▶ [EXCERPTED RECORDS]
• • • • •
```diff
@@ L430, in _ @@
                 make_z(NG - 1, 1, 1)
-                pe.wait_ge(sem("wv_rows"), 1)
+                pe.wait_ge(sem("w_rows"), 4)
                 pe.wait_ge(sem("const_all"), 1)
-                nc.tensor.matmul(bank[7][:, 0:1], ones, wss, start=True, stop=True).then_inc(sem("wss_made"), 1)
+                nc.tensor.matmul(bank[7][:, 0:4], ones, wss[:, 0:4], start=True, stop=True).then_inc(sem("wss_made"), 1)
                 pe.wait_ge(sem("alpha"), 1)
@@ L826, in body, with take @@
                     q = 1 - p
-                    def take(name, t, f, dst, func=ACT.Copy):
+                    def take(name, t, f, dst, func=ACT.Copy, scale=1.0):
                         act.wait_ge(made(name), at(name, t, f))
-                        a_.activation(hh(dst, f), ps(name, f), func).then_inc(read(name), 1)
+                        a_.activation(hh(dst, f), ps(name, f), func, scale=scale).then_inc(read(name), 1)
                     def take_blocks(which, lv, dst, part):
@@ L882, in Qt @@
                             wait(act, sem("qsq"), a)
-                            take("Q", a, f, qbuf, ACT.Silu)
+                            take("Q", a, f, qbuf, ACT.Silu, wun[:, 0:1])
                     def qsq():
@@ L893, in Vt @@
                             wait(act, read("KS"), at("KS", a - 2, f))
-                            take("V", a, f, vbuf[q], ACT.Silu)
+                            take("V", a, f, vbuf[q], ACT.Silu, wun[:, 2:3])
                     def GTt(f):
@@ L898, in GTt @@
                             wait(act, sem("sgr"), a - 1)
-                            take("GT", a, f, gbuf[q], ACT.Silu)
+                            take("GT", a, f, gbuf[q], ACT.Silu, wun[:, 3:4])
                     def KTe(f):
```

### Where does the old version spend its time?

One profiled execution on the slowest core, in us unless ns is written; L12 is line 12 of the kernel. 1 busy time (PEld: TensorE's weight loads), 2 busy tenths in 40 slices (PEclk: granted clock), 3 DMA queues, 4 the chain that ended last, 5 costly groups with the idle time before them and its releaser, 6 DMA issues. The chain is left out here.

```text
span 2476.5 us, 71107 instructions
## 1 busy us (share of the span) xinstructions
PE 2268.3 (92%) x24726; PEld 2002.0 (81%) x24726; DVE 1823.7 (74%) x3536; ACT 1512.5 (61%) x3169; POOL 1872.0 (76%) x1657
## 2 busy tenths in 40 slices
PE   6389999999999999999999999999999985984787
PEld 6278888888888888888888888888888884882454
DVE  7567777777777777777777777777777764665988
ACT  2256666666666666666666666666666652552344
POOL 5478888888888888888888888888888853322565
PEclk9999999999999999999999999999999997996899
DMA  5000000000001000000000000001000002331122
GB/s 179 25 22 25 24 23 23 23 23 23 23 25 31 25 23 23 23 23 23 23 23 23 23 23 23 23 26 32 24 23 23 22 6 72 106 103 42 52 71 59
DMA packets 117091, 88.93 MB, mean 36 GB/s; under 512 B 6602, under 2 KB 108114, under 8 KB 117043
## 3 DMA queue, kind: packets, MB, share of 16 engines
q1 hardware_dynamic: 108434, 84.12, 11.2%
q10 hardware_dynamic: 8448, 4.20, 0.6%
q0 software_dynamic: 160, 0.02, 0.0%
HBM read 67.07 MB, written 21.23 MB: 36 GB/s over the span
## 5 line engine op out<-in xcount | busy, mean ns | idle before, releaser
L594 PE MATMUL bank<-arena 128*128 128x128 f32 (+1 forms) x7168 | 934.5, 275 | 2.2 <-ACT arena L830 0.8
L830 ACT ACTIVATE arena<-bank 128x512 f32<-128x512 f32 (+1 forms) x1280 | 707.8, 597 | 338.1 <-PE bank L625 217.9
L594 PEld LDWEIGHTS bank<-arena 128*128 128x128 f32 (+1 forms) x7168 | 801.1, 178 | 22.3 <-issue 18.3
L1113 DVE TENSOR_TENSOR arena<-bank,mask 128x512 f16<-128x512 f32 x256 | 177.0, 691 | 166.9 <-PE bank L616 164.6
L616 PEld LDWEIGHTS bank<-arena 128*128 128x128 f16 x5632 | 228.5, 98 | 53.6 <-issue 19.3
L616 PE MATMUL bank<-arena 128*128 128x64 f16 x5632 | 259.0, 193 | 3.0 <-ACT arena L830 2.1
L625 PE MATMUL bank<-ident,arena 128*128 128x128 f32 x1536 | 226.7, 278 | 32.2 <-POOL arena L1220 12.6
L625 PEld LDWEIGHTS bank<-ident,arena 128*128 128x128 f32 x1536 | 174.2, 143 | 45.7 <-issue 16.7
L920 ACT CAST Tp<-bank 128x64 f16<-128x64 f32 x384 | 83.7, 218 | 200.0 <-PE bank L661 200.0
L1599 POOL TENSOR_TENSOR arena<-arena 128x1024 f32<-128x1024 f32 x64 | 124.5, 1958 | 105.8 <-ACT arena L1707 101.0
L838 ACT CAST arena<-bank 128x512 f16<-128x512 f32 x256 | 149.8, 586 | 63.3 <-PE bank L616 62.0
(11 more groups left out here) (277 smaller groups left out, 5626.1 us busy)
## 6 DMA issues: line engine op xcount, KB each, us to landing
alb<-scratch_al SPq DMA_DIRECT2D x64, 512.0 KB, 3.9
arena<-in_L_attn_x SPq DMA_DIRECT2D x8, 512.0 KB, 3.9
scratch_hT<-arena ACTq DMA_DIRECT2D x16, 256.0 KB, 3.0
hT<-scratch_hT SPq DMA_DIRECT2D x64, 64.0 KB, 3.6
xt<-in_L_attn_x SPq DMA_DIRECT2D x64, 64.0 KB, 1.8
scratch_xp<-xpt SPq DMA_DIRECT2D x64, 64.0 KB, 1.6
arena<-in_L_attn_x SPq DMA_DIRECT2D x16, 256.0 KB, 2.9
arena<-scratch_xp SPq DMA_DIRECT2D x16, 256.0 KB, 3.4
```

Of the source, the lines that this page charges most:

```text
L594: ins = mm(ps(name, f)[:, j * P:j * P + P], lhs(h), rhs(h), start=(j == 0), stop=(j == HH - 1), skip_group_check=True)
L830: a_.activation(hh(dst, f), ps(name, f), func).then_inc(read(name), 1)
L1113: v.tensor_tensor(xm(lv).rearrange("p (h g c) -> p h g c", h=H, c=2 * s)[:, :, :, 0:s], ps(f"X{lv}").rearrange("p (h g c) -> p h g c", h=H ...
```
• • • • •
▶ [TASK STATEMENT] Your task is to restate every record word for word.

▶ [FINAL ANSWER]
```diff
@@ L430, in _ @@
                 make_z(NG - 1, 1, 1)
-                pe.wait_ge(sem("wv_rows"), 1)
+                pe.wait_ge(sem("w_rows"), 4)
                 pe.wait_ge(sem("const_all"), 1)
-                nc.tensor.matmul(bank[7][:, 0:1], ones, wss, start=True, stop=True).then_inc(sem("wss_made"), 1)
+                nc.tensor.matmul(bank[7][:, 0:4], ones, wss[:, 0:4], start=True, stop=True).then_inc(sem("wss_made"), 1)
                 pe.wait_ge(sem("alpha"), 1)
@@ L826, in body, with take @@
                     q = 1 - p
-                    def take(name, t, f, dst, func=ACT.Copy):
+                    def take(name, t, f, dst, func=ACT.Copy, scale=1.0):
                         act.wait_ge(made(name), at(name, t, f))
-                        a_.activation(hh(dst, f), ps(name, f), func).then_inc(read(name), 1)
+                        a_.activation(hh(dst, f), ps(name, f), func, scale=scale).then_inc(read(name), 1)
                     def take_blocks(which, lv, dst, part):
@@ L882, in Qt @@
                             wait(act, sem("qsq"), a)
-                            take("Q", a, f, qbuf, ACT.Silu)
+                            take("Q", a, f, qbuf, ACT.Silu, wun[:, 0:1])
                     def qsq():
@@ L893, in Vt @@
                             wait(act, read("KS"), at("KS", a - 2, f))
-                            take("V", a, f, vbuf[q], ACT.Silu)
+                            take("V", a, f, vbuf[q], ACT.Silu, wun[:, 2:3])
                     def GTt(f):
@@ L898, in GTt @@
                             wait(act, sem("sgr"), a - 1)
-                            take("GT", a, f, gbuf[q], ACT.Silu)
+                            take("GT", a, f, gbuf[q], ACT.Silu, wun[:, 3:4])
                     def KTe(f):
```

### Where does the old version spend its time?

One profiled execution on the slowest core, in us unless ns is written; L12 is line 12 of the kernel. 1 busy time (PEld: TensorE's weight loads), 2 busy tenths in 40 slices (PEclk: granted clock), 3 DMA queues, 4 the chain that ended last, 5 costly groups with the idle time before them and its releaser, 6 DMA issues. The chain is left out here.

```text
span 2476.5 us, 71107 instructions
## 1 busy us (share of the span) xinstructions
PE 2268.3 (92%) x24726; PEld 2002.0 (81%) x24726; DVE 1823.7 (74%) x3536; ACT 1512.5 (61%) x3169; POOL 1872.0 (76%) x1657
## 2 busy tenths in 40 slices
PE   6389999999999999999999999999999985984787
PEld 6278888888888888888888888888888884882454
DVE  7567777777777777777777777777777764665988
ACT  2256666666666666666666666666666652552344
POOL 5478888888888888888888888888888853322565
PEclk9999999999999999999999999999999997996899
DMA  5000000000001000000000000001000002331122
GB/s 179 25 22 25 24 23 23 23 23 23 23 25 31 25 23 23 23 23 23 23 23 23 23 23 23 23 26 32 24 23 23 22 6 72 106 103 42 52 71 59
DMA packets 117091, 88.93 MB, mean 36 GB/s; under 512 B 6602, under 2 KB 108114, under 8 KB 117043
## 3 DMA queue, kind: packets, MB, share of 16 engines
q1 hardware_dynamic: 108434, 84.12, 11.2%
q10 hardware_dynamic: 8448, 4.20, 0.6%
q0 software_dynamic: 160, 0.02, 0.0%
HBM read 67.07 MB, written 21.23 MB: 36 GB/s over the span
## 5 line engine op out<-in xcount | busy, mean ns | idle before, releaser
L594 PE MATMUL bank<-arena 128*128 128x128 f32 (+1 forms) x7168 | 934.5, 275 | 2.2 <-ACT arena L830 0.8
L830 ACT ACTIVATE arena<-bank 128x512 f32<-128x512 f32 (+1 forms) x1280 | 707.8, 597 | 338.1 <-PE bank L625 217.9
L594 PEld LDWEIGHTS bank<-arena 128*128 128x128 f32 (+1 forms) x7168 | 801.1, 178 | 22.3 <-issue 18.3
L1113 DVE TENSOR_TENSOR arena<-bank,mask 128x512 f16<-128x512 f32 x256 | 177.0, 691 | 166.9 <-PE bank L616 164.6
L616 PEld LDWEIGHTS bank<-arena 128*128 128x128 f16 x5632 | 228.5, 98 | 53.6 <-issue 19.3
L616 PE MATMUL bank<-arena 128*128 128x64 f16 x5632 | 259.0, 193 | 3.0 <-ACT arena L830 2.1
L625 PE MATMUL bank<-ident,arena 128*128 128x128 f32 x1536 | 226.7, 278 | 32.2 <-POOL arena L1220 12.6
L625 PEld LDWEIGHTS bank<-ident,arena 128*128 128x128 f32 x1536 | 174.2, 143 | 45.7 <-issue 16.7
L920 ACT CAST Tp<-bank 128x64 f16<-128x64 f32 x384 | 83.7, 218 | 200.0 <-PE bank L661 200.0
L1599 POOL TENSOR_TENSOR arena<-arena 128x1024 f32<-128x1024 f32 x64 | 124.5, 1958 | 105.8 <-ACT arena L1707 101.0
L838 ACT CAST arena<-bank 128x512 f16<-128x512 f32 x256 | 149.8, 586 | 63.3 <-PE bank L616 62.0
(11 more groups left out here) (277 smaller groups left out, 5626.1 us busy)
## 6 DMA issues: line engine op xcount, KB each, us to landing
alb<-scratch_al SPq DMA_DIRECT2D x64, 512.0 KB, 3.9
arena<-in_L_attn_x SPq DMA_DIRECT2D x8, 512.0 KB, 3.9
scratch_hT<-arena ACTq DMA_DIRECT2D x16, 256.0 KB, 3.0
hT<-scratch_hT SPq DMA_DIRECT2D x64, 64.0 KB, 3.6
xt<-in_L_attn_x SPq DMA_DIRECT2D x64, 64.0 KB, 1.8
scratch_xp<-xpt SPq DMA_DIRECT2D x64, 64.0 KB, 1.6
arena<-in_L_attn_x SPq DMA_DIRECT2D x16, 256.0 KB, 2.9
arena<-scratch_xp SPq DMA_DIRECT2D x16, 256.0 KB, 3.4
```

Of the source, the lines that this page charges most:

```text
L594: ins = mm(ps(name, f)[:, j * P:j * P + P], lhs(h), rhs(h), start=(j == 0), stop=(j == HH - 1), skip_group_check=True)
L830: a_.activation(hh(dst, f), ps(name, f), func).then_inc(read(name), 1)
L1113: v.tensor_tensor(xm(lv).rearrange("p (h g c) -> p h g c", h=H, c=2 * s)[:, :, :, 0:s], ps(f"X{lv}").rearrange("p (h g c) -> p h g c", h=H ...
```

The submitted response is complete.